> _What is being asked_: Report the count of lines holding "adds" in the records, with no other words.

START Exercise data

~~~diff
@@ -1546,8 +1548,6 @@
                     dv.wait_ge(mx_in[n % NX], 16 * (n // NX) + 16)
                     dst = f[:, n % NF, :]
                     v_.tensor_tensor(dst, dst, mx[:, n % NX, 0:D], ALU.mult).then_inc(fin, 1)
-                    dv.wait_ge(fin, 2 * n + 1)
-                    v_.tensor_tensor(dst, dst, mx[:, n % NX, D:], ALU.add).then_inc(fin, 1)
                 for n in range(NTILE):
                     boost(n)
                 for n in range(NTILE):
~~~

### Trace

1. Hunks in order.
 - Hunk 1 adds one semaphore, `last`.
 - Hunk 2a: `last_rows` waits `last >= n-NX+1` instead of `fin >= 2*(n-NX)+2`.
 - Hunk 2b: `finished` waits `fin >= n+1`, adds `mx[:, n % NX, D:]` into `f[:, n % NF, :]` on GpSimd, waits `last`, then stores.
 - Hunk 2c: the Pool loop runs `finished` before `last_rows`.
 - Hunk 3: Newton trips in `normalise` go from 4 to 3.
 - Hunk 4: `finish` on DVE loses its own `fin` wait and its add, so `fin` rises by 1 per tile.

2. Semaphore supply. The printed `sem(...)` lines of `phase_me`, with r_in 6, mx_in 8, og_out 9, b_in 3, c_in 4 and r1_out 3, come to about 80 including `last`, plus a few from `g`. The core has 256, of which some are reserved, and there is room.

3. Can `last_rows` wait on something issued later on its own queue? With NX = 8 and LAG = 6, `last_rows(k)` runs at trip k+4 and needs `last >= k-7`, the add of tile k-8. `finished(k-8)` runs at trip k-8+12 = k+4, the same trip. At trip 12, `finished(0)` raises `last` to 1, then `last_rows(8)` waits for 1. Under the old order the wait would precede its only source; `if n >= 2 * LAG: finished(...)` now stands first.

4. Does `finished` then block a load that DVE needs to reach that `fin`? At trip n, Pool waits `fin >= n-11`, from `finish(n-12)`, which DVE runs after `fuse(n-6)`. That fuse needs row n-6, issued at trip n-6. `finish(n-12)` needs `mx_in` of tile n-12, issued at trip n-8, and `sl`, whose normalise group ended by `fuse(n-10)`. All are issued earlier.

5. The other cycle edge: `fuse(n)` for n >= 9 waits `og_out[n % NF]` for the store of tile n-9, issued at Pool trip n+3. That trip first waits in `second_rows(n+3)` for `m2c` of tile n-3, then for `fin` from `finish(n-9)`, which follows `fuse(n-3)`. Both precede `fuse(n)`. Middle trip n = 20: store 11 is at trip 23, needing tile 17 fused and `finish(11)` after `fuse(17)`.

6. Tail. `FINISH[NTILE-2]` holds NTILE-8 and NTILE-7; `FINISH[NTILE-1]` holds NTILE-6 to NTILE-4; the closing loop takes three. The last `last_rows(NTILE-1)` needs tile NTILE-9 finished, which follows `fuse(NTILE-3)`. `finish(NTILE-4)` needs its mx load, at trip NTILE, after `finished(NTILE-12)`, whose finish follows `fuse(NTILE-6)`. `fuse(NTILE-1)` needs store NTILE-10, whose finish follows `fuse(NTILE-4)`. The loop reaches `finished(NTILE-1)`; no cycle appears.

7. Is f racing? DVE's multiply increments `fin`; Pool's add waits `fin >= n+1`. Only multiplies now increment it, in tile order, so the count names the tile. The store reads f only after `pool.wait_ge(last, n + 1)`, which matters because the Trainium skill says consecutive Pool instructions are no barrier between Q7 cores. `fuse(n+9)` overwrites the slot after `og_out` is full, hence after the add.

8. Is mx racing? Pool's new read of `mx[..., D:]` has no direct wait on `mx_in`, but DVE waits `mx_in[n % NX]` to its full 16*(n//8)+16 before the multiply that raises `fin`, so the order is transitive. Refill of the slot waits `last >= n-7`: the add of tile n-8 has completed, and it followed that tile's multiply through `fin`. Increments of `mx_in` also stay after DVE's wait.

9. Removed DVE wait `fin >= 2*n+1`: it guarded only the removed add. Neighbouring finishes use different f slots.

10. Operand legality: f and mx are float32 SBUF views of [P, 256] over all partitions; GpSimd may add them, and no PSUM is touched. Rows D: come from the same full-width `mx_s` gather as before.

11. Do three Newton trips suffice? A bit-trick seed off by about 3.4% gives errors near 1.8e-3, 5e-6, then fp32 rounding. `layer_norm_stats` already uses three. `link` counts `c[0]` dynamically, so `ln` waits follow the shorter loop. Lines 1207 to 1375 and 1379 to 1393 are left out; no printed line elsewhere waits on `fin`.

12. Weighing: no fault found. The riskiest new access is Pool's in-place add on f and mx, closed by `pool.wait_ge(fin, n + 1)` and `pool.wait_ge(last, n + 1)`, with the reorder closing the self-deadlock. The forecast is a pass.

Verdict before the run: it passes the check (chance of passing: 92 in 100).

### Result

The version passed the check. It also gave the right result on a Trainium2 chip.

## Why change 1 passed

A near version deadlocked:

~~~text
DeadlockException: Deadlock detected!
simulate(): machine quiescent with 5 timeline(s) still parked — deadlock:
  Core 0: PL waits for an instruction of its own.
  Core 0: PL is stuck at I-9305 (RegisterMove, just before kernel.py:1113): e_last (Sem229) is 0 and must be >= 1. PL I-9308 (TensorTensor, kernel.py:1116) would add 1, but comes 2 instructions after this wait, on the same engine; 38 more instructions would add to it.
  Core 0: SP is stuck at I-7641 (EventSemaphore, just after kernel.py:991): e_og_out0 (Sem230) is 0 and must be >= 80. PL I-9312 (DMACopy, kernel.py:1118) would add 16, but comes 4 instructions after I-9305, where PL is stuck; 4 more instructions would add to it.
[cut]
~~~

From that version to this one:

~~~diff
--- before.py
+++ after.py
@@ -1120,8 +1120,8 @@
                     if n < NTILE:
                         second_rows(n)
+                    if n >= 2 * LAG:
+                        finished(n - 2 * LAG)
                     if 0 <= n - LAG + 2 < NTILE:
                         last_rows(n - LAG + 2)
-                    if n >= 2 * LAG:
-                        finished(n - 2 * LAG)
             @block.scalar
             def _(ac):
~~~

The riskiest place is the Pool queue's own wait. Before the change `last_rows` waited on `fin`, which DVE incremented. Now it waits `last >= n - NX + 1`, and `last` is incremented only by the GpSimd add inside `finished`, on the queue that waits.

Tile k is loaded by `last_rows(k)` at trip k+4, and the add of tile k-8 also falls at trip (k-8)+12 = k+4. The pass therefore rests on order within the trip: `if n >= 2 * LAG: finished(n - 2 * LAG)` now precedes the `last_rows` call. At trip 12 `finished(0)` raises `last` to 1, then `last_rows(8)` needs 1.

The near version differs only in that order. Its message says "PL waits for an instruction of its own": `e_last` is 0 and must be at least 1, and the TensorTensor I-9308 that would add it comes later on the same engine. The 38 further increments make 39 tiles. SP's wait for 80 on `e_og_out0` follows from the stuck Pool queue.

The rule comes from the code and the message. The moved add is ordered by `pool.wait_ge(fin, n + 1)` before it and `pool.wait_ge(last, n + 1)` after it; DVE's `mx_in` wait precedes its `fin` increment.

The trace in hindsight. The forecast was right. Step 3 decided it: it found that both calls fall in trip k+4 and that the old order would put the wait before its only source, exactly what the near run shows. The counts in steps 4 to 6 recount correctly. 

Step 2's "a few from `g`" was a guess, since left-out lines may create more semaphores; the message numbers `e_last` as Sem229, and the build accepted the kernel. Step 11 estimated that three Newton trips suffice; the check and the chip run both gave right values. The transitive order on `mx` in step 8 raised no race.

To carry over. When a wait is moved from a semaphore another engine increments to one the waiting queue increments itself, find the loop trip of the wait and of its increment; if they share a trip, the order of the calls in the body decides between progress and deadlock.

END Exercise data

> _Result_: 2